◆ AVAILABLE DATA
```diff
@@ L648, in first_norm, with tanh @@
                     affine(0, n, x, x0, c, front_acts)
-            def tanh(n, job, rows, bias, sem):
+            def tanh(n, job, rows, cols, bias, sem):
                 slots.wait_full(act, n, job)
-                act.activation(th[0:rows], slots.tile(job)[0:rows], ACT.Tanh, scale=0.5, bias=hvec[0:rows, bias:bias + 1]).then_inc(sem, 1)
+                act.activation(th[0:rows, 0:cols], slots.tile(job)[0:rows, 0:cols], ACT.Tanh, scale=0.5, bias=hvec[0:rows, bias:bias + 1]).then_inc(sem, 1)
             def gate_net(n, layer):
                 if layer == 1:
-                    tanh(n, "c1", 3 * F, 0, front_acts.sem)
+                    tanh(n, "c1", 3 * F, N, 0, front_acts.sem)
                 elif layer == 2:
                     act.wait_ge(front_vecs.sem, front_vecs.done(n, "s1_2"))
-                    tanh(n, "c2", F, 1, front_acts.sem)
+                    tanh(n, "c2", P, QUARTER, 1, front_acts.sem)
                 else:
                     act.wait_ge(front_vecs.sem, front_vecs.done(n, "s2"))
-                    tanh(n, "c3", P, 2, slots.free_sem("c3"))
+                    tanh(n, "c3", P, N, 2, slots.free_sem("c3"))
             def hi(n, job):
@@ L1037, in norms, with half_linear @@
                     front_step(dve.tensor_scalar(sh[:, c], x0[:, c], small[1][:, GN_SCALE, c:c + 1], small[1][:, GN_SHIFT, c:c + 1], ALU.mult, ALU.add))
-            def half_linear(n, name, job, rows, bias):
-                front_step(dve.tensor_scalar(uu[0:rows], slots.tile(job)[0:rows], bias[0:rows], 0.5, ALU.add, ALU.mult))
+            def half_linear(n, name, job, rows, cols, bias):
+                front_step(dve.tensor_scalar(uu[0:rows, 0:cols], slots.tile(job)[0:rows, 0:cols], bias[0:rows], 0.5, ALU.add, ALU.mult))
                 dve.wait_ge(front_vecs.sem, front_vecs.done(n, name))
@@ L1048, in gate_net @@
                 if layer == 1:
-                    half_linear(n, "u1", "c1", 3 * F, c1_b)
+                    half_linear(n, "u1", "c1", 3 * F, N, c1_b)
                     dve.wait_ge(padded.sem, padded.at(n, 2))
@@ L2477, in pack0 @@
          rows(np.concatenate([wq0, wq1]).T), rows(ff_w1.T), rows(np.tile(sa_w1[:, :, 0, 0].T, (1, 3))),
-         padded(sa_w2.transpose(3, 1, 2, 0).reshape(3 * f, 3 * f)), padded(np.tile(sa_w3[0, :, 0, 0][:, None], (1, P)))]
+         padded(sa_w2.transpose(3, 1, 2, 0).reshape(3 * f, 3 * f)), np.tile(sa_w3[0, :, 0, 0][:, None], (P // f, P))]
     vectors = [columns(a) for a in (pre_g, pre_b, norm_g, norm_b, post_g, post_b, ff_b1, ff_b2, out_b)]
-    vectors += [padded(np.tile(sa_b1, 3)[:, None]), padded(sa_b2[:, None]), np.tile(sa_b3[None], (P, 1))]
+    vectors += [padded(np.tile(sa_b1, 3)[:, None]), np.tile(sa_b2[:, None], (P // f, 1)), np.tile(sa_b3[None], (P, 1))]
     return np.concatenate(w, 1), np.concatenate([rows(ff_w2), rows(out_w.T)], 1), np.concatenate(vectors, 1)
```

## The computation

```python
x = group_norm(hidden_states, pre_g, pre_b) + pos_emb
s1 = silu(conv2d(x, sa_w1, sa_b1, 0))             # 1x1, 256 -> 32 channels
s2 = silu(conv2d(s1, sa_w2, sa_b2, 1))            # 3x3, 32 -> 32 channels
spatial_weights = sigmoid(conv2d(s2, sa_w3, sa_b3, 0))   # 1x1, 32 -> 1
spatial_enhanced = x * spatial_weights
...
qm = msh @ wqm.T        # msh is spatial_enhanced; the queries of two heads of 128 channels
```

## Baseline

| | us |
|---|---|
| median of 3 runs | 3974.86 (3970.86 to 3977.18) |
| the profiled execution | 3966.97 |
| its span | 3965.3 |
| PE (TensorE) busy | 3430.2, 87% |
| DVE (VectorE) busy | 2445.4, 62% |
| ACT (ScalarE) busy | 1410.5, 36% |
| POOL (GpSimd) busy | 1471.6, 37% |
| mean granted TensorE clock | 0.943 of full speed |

◆ YOUR OBJECTIVE
Return the lines of the records that include the string "TensorE".

◆ OUTPUT OF THE EXERCISE
| PE (TensorE) busy | 3430.2, 87% |
| mean granted TensorE clock | 0.943 of full speed |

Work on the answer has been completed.